- Born: October 24, 1785 Sharon
- Died: October 31, 1865 (aged 80)
- Alma mater: University of Vermont ;
- Occupation: Lawyer, politician, abolitionist
- Position held: member of the New York State Assembly

= Jabez Parkhurst =

Jabez Parkhurst (October 24, 1785 – October 31, 1865) was an American abolitionist, lawyer, and politician in Fort Covington, New York.

Jabez Parkhurst was born on October 24, 1785 in Sharon, Vermont, the ninth of twelve children of Ebenezer Parkhurst. He graduated from the University of Vermont in 1810. He was briefly at teacher at the Franklin Academy in Malone, New York.

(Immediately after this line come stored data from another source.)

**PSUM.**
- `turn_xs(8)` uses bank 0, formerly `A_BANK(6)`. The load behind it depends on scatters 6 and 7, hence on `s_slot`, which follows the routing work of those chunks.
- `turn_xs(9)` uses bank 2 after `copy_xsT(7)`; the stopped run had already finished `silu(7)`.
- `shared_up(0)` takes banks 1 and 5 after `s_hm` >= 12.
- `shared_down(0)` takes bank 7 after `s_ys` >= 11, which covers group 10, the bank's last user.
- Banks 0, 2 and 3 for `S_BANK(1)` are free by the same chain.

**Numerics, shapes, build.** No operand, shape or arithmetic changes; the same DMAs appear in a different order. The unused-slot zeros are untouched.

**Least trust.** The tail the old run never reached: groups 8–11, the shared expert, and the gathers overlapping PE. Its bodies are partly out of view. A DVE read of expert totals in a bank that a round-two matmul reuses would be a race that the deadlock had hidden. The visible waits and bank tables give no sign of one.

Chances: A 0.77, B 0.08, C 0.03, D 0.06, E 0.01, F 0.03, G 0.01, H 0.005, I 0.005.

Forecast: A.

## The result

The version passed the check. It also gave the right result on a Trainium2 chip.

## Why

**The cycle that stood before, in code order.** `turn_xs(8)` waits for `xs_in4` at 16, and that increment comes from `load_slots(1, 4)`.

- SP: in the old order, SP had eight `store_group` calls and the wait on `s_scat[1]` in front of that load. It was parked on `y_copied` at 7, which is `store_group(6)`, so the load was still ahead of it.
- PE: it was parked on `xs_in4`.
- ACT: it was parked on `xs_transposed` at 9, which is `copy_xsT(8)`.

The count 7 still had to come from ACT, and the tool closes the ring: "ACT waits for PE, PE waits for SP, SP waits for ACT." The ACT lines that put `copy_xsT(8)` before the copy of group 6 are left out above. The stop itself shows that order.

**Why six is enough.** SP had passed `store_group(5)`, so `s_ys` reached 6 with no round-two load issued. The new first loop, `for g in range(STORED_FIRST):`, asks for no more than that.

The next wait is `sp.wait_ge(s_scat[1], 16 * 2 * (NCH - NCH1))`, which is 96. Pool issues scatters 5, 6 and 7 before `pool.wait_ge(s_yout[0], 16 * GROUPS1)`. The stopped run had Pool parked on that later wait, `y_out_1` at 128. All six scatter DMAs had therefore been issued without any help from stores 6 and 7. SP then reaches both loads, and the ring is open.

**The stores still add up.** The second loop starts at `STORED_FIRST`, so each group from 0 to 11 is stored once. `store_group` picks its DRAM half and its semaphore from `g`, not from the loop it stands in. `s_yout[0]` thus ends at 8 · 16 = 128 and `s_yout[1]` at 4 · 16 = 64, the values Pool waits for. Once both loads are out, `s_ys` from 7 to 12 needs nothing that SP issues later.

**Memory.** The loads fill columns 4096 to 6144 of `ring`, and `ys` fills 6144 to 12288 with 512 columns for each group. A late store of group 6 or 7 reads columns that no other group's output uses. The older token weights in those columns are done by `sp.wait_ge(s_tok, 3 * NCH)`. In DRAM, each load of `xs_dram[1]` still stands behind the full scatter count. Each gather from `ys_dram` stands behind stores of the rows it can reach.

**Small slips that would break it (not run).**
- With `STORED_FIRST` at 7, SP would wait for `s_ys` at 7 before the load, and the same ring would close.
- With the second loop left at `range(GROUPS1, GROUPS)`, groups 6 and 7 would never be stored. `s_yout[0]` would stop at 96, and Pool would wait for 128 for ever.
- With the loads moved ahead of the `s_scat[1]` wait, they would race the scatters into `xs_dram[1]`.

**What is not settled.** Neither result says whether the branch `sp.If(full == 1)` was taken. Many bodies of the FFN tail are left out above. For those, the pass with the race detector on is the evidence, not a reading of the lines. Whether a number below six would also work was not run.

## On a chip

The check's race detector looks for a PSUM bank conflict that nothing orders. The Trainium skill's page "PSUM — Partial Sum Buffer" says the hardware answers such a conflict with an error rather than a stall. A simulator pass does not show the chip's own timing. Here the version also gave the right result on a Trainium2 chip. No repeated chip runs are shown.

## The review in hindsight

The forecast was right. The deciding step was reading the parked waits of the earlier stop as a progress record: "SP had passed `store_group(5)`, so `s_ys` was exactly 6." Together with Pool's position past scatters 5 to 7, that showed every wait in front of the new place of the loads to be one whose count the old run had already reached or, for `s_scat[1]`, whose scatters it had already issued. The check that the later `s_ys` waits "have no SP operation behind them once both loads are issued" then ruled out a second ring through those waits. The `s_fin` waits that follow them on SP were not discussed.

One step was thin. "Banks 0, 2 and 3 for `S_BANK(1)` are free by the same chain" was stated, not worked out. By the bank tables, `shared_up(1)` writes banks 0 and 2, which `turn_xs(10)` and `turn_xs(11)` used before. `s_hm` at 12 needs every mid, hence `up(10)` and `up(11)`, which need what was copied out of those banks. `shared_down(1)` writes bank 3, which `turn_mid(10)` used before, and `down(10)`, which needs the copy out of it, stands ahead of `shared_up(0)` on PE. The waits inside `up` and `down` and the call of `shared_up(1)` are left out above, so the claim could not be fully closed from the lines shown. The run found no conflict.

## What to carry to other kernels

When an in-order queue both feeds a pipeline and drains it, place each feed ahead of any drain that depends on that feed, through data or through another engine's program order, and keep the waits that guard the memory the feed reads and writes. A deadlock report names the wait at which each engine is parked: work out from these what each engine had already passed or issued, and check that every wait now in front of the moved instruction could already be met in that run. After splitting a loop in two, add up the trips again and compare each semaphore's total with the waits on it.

Shortly after being admitted to the bar in 1814, he permanently relocated to Fort Covington to practice law. One of his cases was acting as one of four defense lawyers for Stephen Videto, who was tried and convicted of murdering Fanny Mosely in 1825.

Parkhurst was elected to the New York State Assembly in 1833 and 1834 as a member of the Anti-Masonic Party. He unsuccessfully ran again in 1841 as a member of the Liberty Party.

An ardent abolitionist, Parkhurst served as president of the Franklin Anti-Slavery Society and was vice-president of the New York State Anti-Slavery Society in 1840. His house was a stop on the Underground Railroad; runaway slaves were hidden there until they were taken to the Canadian border a half-mile away.

Jabez Parkhurst died on 31 October 1865.